Offre d'emploi en Inde:

«Même les Indiens ne travaillent pas à ce prix-là»

«Un bon coup de pub.» Selon Camille Allauzen, directrice du cabinet de conseil en recrutement international EuroTriade à Chennai, en Inde, c'est peut-être ce qui a motivé la société de développement de services Internet Hangar 17 ICT à publier sur le site Internet de l'ANPE une offre d'emploi pour un poste d'informaticien à Pondichéry (au sud de Chennai).

«La formulation “protection sociale et avantages à négocier” est lamentable, estime cette chef d'entreprise de 37 ans. En Inde, les employeurs incluent généralement dans le salaire des ressortissants français qui ne sont pas expatriés une cotisation à la Caisse des Français à l'étranger. Si ce n'est pas le cas, ils prennent en charge une partie des dépenses de santé.» «L'annonce ne prend peut-être pas en compte le logement ni le billet d'avion», renchérit Jérémy Grasset, directeur de Grasset Kuntal Consulting à Chennai et Dehli.

Pour ces deux entrepreneurs français basés en Inde, le salaire proposé par Hangar 17 ICT (10.000 à 20.000 roupies par mois, soit 160 à 320 euros) n'est pas crédible s'il ne s'accompagne pas de ces avantages. «Même les Indiens ne travaillent pas à ce prix-là», note Jérémy Grasset. «Un ingénieur en informatique qui a deux ans d'expérience gagne entre 652 et 850 euros par mois», précise Camille Allauzen. Contacté par 20minutes.fr à ce sujet, le dirigeant d'Hangar 17 ICT n'avait pas encore réagi.

«Les salaires augmentent de plus de 10% tous les six mois»

Jérémy Grasset comme Camille Allauzen, toutefois, ne sont pas surpris qu'une telle annonce fasse son apparition dans les offres d'emploi françaises. «Du fait de son développement, l'Inde manque de main d'œuvre, même en informatique», note Jérémy Grasset, qui porte un regard «amusé» sur la polémique provoquée par cette offre d'emploi en France. «Avec 15.000 ou 20.000 roupies, on vit à Pondichéry. Avec le Smic, on survit en France», constate-t-il.

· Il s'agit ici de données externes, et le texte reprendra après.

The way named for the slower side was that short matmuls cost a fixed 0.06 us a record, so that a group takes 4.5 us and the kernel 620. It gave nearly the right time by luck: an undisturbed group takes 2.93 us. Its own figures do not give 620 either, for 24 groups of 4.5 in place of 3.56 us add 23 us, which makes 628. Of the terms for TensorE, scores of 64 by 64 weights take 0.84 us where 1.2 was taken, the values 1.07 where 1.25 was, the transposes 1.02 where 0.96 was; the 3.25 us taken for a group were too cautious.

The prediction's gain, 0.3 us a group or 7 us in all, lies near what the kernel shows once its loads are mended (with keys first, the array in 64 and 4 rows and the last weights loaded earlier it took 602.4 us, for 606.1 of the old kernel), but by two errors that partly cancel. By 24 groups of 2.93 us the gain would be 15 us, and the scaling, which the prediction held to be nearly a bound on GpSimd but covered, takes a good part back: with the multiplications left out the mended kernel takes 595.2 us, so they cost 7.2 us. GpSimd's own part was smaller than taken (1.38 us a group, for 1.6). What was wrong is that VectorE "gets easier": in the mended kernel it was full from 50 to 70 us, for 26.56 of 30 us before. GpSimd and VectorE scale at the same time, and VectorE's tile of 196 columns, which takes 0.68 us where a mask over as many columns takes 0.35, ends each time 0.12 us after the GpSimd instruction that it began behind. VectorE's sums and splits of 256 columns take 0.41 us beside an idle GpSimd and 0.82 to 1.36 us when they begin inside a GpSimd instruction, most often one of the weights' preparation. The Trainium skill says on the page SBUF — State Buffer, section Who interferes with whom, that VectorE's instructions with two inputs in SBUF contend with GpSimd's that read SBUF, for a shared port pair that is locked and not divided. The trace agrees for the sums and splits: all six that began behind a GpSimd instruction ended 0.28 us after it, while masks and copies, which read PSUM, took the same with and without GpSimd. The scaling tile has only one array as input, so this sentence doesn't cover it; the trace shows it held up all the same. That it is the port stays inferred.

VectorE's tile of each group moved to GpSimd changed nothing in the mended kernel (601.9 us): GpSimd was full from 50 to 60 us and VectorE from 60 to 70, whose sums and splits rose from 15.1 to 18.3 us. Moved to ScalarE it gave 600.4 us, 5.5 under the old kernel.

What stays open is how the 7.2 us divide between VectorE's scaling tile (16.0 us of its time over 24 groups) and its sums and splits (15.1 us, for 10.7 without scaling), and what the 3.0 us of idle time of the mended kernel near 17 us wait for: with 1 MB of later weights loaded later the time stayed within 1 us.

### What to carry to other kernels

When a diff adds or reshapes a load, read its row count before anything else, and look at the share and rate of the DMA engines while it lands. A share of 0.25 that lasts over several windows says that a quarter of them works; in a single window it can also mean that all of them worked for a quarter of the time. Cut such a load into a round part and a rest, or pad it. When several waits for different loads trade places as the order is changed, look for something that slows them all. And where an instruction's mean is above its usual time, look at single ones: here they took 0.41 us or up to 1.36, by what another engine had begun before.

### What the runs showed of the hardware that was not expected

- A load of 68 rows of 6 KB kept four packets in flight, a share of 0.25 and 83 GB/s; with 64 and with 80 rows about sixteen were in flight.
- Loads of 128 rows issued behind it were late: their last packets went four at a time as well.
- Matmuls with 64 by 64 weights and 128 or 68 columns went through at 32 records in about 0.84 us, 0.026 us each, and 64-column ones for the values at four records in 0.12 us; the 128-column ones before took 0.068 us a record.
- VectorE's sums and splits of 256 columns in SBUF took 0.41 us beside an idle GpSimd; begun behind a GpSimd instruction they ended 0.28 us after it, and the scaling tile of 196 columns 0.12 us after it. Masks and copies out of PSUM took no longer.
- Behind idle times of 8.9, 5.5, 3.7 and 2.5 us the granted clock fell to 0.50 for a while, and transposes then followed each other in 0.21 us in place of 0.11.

Estimant «surréaliste» la possibilité qu'un chômeur français se voit proposer ce type de poste, Camille Allauzen estime pour autant que les salaires indiens ne sont pas indécents pour un Français, d'autant «qu'ils augmentent de plus de 10% tous les six mois. L'Inde, c'est pas uniquement les bidonvilles et les vaches dans la rue. Ce type d'expérience peut être très intéressante pour un jeune diplômé européen.» Et la présidente du Club France à Chennai de constater que de plus en plus de Français dépendent du droit local pour leur contrat de travail. «Moi-même je ne suis pas expatriée. Je paie mon assurance-maladie et je ne cotise pas pour la retraite. De toute façon, je ne pense pas que ces acquis vont durer bien longtemps en France.»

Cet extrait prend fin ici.